Wednesday, July 3, 2013

Euphemistically Speaking…

There is no such thing as a Chilean Sea Bass. It is a Patagonian Toothfish, and it ain’t pretty.

Prunes are a victim of the success of marketers who wanted us to associate them too much with bowel movements; now they are known as Dried Plums. Which is what they in fact, are.

You might think using Rapeseed Oil is politically incorrect because of the whole “rape” thing. So you use Canola Oil instead with no qualms. It’s the same thing.

A Chinese Gooseberry might sound a tad too exotic, but you’d eat a Kiwi, right? Well, it’s not all that exotic if you’re in New Zealand, which is where it grows.

Would you like some Dolphinfish?
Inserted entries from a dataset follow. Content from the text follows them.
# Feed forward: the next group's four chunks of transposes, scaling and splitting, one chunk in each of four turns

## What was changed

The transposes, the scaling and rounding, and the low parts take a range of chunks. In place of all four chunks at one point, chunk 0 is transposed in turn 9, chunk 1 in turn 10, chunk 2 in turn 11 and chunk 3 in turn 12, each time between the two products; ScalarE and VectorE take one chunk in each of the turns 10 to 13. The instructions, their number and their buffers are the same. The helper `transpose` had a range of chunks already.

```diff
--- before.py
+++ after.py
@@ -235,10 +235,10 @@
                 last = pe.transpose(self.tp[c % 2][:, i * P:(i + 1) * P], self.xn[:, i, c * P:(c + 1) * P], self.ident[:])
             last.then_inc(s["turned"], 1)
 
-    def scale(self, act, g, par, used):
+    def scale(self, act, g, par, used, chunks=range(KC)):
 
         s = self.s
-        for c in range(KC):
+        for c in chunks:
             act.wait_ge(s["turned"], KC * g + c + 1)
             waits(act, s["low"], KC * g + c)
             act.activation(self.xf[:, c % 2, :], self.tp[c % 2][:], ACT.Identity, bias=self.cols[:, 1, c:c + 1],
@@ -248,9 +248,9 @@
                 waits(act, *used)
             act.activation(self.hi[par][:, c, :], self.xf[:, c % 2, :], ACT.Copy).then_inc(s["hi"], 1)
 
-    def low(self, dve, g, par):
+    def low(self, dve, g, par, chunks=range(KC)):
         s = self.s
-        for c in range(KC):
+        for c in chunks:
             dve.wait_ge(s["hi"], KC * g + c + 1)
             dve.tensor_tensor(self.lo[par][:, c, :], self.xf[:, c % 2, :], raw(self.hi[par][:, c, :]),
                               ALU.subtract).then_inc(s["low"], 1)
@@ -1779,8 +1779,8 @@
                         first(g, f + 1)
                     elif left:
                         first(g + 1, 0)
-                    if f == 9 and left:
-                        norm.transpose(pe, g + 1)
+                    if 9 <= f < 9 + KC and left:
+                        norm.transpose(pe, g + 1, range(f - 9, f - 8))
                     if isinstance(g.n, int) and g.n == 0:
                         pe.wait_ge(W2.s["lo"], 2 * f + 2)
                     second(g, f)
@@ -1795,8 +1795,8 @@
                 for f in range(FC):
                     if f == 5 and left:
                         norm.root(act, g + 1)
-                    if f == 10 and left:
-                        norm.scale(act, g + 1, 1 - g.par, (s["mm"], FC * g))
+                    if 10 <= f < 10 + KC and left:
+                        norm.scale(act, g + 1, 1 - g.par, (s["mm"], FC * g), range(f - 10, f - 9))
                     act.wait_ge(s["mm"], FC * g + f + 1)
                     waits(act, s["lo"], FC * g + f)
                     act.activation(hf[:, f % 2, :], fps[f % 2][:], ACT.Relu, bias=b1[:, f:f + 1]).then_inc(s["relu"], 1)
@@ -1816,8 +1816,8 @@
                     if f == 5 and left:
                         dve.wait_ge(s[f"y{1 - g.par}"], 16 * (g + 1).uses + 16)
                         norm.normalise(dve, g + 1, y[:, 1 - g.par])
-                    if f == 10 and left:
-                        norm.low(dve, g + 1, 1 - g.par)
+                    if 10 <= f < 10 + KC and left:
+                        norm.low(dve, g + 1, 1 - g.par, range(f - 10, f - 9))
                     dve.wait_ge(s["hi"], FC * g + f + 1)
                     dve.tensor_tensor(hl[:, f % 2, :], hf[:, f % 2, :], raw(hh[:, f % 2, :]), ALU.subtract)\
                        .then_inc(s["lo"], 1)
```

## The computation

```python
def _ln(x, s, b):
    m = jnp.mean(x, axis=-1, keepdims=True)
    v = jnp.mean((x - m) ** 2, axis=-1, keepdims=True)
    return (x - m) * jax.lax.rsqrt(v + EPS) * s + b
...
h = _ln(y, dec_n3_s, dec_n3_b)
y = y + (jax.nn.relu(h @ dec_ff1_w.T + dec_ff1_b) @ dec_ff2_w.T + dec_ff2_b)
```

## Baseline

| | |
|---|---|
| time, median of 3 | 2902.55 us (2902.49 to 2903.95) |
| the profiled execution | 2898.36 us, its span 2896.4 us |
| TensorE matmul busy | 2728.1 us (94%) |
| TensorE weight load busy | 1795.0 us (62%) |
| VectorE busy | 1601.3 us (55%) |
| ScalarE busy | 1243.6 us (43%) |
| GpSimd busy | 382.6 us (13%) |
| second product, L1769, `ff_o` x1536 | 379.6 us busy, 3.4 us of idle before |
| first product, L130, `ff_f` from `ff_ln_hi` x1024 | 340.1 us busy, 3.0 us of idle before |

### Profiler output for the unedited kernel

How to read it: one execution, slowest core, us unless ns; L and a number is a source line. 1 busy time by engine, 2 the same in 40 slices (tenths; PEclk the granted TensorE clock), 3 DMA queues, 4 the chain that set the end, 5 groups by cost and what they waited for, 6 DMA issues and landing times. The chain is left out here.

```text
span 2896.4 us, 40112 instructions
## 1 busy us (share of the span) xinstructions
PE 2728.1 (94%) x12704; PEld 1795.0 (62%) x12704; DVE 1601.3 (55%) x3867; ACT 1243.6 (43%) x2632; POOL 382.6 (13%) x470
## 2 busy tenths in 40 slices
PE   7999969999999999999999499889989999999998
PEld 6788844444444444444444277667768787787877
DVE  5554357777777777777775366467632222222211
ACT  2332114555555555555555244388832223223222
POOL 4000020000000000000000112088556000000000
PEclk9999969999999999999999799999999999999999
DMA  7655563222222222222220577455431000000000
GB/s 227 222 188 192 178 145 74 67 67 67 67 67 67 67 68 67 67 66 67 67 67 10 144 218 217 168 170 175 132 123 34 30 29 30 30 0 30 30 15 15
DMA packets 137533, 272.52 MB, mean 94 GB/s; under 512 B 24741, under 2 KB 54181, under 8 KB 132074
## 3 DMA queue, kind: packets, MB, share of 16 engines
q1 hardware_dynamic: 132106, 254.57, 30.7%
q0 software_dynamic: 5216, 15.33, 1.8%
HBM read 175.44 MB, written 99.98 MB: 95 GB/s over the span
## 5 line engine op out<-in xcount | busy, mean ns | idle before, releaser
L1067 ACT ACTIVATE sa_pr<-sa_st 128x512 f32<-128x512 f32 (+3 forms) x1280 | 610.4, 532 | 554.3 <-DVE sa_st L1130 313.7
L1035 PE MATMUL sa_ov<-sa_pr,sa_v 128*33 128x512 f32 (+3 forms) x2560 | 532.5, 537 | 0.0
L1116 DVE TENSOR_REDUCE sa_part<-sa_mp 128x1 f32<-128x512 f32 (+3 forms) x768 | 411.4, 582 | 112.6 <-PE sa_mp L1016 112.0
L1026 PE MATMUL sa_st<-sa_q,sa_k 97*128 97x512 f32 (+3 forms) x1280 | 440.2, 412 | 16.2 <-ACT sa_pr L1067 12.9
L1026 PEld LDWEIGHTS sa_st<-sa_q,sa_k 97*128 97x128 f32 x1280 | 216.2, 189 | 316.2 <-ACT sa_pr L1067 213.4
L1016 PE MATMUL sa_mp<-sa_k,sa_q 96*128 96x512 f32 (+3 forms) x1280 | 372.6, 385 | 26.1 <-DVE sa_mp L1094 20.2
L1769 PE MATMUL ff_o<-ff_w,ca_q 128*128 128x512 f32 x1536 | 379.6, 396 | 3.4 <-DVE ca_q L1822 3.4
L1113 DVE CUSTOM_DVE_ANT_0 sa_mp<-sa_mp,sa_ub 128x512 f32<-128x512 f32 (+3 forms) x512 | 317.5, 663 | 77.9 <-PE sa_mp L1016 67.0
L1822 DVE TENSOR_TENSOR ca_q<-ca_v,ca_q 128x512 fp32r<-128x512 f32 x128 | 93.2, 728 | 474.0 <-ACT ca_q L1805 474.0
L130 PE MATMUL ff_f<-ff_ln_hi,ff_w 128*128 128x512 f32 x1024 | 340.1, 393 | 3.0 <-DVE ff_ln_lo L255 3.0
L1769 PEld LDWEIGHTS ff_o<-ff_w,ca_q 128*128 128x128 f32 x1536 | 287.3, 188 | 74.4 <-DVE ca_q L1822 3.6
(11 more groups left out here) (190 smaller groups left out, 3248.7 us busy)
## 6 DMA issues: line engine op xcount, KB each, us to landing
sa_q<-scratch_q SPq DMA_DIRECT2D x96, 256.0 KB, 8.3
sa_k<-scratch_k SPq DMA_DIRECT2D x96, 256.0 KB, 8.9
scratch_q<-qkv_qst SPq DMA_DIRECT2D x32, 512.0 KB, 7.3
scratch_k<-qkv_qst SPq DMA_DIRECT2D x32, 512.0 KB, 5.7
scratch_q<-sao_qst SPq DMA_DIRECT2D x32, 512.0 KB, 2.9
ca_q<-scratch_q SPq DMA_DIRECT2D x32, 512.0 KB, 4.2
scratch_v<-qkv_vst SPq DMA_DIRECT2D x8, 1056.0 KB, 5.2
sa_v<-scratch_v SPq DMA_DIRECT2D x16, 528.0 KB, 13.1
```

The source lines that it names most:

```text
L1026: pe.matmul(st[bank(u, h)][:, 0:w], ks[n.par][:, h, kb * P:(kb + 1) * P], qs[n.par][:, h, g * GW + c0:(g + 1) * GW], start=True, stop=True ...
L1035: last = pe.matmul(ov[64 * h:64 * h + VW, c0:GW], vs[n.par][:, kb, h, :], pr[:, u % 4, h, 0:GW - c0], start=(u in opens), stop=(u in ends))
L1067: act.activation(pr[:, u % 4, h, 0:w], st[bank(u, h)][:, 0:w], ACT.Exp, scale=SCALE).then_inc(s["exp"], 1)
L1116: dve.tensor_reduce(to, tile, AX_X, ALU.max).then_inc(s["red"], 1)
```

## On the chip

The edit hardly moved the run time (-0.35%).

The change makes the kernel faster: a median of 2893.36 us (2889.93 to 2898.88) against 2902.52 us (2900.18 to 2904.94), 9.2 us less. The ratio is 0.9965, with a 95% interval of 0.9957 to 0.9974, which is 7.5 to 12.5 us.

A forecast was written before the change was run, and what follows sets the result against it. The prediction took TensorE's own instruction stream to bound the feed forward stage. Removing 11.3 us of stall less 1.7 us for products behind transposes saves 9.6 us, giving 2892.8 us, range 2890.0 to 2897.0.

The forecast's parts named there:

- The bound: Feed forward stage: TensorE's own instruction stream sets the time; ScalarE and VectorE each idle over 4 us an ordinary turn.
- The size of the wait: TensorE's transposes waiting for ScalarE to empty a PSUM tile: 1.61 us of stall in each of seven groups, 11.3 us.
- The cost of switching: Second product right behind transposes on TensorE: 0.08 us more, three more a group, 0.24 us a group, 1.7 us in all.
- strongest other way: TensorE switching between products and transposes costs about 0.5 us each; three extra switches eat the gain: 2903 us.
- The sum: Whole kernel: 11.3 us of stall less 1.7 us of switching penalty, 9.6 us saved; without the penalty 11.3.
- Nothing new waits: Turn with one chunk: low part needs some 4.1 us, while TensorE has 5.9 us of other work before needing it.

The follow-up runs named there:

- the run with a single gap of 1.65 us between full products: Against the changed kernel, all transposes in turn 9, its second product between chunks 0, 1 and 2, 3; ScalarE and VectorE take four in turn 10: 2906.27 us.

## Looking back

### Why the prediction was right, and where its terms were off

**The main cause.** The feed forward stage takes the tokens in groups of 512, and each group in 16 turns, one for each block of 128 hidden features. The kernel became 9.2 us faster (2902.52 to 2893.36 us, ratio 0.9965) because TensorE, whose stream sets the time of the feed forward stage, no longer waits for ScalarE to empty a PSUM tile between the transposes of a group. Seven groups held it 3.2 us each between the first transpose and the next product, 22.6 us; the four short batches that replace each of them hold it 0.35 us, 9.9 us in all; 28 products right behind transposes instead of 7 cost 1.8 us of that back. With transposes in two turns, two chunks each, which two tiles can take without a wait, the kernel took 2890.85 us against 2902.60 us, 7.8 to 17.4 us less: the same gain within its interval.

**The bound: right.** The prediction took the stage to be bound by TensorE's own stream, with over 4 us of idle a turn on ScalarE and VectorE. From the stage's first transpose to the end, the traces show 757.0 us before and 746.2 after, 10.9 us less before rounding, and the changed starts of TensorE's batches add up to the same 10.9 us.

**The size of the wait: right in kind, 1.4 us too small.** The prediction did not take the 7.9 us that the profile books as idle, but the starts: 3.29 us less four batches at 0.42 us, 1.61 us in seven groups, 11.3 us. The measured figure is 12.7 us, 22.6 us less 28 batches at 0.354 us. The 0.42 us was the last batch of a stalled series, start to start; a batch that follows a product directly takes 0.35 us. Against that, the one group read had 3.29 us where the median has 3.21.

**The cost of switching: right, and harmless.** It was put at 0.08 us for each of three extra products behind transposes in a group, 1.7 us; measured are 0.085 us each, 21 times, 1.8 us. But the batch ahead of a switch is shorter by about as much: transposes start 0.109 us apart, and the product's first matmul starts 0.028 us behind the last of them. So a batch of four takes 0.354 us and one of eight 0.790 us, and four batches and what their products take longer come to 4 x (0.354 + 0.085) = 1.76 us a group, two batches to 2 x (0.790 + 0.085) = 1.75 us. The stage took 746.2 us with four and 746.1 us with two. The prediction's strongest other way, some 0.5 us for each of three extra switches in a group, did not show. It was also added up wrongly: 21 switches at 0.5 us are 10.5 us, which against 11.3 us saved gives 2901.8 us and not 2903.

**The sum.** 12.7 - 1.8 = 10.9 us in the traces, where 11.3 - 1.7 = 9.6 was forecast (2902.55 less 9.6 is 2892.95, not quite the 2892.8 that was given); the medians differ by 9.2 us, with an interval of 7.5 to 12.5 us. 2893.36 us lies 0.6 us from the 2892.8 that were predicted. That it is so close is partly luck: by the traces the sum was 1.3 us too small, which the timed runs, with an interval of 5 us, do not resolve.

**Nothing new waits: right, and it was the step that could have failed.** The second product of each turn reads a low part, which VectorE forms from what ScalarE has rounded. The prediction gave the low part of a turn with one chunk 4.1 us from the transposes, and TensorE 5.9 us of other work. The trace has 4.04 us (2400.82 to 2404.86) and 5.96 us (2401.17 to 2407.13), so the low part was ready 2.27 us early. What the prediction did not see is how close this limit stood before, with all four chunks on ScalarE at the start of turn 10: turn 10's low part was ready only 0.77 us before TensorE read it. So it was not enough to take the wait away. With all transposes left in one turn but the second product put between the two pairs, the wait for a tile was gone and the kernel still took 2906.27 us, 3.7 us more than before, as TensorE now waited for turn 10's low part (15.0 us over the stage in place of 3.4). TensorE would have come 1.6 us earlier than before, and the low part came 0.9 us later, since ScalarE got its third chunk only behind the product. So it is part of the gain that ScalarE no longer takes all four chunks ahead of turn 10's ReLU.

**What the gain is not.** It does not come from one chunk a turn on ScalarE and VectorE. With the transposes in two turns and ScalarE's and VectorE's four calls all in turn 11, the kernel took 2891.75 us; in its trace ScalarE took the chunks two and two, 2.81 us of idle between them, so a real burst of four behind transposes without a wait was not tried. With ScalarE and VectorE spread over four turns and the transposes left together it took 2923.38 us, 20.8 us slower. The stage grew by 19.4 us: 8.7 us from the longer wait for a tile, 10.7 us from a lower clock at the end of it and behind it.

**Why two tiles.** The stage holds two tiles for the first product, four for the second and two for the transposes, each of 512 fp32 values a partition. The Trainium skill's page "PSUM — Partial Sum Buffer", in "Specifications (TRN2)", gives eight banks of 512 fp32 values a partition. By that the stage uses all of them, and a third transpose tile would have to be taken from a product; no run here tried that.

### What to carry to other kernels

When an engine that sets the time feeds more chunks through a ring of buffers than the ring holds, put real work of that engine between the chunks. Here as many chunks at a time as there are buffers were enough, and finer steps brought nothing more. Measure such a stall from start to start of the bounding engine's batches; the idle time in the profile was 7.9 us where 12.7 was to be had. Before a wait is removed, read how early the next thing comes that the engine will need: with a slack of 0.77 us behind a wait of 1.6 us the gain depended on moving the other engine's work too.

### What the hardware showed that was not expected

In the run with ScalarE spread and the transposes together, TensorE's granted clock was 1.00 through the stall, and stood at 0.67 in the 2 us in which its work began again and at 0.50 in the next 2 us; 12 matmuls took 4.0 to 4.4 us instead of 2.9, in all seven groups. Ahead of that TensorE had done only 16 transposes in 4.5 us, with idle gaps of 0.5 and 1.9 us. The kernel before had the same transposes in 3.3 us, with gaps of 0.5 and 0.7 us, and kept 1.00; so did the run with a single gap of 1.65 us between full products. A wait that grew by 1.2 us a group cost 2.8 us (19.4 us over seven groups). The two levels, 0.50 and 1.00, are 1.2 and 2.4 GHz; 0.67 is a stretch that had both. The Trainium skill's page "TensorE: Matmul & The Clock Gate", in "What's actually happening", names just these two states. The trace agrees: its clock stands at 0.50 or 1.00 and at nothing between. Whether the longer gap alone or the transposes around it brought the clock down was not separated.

No? Why ever not? How about some Mahi Mahi instead?

You’ve probably had some delicious Slimehead. You won’t have called it that, however. You’d have asked for some Orange Roughy.

I expect you enjoy steaks, chops and ribs too. Yes, ribs.

There is a significant connection between how we perceive a food and our physical response to it — and what something is called plays an important part in that. Thus it is that we have a long tradition of simply changing the names of foods to ease them into the public maw if the original name proves unappealing.

Sometimes there’s a battle between those who want all foods described literally (high fructose corn syrup) and those with a more poetic bent to mask the truth with prettier words (corn sugar).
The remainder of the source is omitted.